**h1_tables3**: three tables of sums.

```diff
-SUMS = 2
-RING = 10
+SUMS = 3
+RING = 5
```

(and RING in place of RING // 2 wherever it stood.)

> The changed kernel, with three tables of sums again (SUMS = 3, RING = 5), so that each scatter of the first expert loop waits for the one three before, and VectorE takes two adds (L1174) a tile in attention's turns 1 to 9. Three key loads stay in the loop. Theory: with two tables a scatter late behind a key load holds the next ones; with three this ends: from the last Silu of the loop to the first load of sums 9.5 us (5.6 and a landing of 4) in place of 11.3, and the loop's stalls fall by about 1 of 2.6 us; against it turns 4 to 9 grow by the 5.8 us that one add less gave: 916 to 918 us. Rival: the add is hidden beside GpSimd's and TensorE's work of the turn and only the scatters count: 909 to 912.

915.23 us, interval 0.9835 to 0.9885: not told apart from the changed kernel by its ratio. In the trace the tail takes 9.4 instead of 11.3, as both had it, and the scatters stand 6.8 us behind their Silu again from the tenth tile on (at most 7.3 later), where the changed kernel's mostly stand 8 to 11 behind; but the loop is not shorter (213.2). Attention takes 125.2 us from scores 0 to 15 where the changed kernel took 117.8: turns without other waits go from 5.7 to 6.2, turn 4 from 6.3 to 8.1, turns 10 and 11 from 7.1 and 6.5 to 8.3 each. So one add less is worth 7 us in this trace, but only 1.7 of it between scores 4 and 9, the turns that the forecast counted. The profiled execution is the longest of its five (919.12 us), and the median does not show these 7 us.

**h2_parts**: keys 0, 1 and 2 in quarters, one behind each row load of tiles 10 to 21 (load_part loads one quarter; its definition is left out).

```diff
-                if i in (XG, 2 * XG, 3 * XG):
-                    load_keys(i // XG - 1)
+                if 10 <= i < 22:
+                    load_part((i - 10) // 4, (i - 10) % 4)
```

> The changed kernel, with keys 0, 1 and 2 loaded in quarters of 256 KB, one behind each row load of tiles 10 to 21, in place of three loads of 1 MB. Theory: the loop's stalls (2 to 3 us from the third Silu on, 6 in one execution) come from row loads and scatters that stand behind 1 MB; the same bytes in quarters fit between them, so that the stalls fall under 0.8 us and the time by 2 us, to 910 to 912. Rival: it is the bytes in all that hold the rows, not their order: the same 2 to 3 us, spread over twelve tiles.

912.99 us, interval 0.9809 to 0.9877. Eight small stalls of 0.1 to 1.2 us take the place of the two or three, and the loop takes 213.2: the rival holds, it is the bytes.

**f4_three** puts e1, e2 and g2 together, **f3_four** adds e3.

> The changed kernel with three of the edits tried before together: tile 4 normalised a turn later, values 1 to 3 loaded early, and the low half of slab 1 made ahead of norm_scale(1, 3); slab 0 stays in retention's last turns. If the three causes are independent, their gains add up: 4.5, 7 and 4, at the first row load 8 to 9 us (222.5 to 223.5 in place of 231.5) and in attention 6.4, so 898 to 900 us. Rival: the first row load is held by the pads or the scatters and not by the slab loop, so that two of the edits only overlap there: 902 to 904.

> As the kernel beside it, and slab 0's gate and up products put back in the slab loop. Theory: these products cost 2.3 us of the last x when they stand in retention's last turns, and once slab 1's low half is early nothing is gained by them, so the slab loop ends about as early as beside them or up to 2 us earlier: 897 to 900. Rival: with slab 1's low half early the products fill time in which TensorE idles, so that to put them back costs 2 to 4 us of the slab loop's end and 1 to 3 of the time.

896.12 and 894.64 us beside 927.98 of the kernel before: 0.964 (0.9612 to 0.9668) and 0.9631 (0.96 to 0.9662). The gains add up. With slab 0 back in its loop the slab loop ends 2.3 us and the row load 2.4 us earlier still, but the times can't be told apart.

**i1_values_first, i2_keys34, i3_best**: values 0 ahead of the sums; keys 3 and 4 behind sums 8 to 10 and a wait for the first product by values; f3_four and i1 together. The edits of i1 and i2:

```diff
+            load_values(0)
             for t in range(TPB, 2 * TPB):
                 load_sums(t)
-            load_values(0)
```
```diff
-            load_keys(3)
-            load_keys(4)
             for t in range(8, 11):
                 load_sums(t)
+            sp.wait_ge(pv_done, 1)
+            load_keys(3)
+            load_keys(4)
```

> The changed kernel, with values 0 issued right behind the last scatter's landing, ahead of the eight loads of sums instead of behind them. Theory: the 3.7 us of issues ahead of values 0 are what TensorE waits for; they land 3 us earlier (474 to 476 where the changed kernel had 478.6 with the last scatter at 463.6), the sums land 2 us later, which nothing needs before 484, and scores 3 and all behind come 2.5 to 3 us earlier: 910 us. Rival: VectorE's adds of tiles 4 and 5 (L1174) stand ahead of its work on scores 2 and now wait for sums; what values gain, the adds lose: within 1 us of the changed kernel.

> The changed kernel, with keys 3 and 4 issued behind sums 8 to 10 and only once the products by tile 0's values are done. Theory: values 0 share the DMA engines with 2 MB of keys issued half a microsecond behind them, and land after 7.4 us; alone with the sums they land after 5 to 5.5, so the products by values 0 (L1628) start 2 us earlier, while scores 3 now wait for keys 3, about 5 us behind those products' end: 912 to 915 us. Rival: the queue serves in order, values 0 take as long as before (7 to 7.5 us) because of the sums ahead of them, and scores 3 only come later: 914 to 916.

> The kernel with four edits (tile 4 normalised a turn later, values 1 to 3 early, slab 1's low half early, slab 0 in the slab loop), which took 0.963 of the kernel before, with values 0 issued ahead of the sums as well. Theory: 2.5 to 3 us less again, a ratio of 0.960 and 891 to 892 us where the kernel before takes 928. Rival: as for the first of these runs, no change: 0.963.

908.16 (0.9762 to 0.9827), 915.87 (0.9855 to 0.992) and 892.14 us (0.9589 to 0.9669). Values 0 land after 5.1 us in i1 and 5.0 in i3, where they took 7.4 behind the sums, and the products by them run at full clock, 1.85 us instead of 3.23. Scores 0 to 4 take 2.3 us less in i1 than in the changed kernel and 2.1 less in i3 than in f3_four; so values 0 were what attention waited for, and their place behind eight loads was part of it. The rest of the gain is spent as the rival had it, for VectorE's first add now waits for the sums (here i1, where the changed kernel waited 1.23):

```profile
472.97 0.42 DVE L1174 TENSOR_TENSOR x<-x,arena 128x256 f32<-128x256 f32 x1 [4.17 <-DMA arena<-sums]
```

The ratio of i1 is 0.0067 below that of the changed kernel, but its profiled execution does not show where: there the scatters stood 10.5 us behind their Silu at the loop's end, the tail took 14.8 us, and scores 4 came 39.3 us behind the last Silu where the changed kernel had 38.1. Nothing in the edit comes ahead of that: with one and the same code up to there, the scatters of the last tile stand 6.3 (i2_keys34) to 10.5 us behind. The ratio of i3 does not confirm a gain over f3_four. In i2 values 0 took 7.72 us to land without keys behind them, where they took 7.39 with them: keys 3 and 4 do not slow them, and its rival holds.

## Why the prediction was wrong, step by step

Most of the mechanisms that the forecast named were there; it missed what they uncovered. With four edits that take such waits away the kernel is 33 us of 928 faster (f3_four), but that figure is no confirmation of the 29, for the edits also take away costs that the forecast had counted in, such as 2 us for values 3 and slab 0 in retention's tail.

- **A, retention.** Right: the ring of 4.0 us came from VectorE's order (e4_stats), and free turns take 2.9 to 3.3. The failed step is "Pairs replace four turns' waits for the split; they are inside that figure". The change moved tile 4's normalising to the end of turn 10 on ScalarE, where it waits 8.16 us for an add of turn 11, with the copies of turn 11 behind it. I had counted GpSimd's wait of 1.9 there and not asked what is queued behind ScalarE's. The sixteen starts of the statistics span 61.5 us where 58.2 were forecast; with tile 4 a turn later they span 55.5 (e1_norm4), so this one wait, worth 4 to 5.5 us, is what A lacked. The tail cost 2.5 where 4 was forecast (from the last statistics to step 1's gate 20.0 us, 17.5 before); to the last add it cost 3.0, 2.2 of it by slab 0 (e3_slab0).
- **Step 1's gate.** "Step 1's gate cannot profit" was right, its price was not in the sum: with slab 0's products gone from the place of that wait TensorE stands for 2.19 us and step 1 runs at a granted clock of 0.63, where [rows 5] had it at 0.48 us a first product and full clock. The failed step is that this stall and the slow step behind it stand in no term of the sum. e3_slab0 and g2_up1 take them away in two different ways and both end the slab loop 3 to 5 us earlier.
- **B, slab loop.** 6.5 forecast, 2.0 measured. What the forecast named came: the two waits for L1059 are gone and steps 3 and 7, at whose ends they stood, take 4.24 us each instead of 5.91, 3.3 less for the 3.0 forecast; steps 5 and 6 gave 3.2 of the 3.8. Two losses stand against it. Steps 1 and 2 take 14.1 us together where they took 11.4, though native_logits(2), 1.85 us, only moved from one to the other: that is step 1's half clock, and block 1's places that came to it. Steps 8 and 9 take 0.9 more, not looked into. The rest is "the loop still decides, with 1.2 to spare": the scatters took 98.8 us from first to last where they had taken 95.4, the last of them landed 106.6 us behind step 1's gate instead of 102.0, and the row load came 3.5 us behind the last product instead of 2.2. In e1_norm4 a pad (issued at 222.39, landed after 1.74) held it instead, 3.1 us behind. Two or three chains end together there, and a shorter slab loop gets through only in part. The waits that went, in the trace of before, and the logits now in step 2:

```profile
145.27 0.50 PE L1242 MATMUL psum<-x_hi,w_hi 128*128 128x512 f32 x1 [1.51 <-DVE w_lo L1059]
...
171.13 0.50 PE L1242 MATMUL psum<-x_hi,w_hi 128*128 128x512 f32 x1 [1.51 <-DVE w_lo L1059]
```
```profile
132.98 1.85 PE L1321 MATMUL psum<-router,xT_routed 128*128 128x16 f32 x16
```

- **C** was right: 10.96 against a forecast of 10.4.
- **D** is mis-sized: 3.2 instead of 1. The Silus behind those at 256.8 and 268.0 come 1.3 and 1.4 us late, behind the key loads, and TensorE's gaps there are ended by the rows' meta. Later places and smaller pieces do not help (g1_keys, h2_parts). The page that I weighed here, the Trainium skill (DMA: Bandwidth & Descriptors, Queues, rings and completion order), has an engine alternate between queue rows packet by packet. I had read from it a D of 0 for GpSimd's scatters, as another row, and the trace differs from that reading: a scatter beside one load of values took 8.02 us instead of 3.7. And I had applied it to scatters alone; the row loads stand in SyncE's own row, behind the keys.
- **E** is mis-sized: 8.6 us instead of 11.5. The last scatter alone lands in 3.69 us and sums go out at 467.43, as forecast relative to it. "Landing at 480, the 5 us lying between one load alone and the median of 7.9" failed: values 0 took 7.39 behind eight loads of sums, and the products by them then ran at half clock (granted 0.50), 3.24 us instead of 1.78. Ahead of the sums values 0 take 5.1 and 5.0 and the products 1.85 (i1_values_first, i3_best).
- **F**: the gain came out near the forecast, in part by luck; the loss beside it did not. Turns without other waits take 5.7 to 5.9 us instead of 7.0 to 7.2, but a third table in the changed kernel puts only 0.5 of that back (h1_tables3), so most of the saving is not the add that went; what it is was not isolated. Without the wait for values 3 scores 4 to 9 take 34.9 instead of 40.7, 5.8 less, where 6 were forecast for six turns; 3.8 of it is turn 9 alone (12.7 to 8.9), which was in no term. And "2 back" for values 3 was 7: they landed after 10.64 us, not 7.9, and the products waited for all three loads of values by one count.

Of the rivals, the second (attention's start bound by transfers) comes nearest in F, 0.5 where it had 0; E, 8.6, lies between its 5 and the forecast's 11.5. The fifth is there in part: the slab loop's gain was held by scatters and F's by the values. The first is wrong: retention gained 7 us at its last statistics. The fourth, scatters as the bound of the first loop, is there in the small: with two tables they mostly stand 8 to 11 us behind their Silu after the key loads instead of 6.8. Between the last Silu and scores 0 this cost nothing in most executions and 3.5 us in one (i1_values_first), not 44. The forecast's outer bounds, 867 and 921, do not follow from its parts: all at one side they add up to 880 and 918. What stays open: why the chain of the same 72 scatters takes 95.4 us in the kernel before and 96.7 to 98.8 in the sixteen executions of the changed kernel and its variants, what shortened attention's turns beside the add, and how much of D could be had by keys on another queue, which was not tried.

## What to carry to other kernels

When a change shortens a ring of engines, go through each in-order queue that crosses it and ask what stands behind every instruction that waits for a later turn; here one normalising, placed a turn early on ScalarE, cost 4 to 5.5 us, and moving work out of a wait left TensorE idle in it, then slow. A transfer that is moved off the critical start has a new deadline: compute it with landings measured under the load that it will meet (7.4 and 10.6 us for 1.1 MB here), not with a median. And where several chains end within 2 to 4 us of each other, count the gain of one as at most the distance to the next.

________

| Work request |
Copy exactly the stretch of data above from the line with "912.99 us, interval" through the line with "together, **f3_four** adds e3.", and omit all other lines.

| Response to the task |
912.99 us, interval 0.9809 to 0.9877. Eight small stalls of 0.1 to 1.2 us take the place of the two or three, and the loop takes 213.2: the rival holds, it is the bytes.

**f4_three** puts e1, e2 and g2 together, **f3_four** adds e3.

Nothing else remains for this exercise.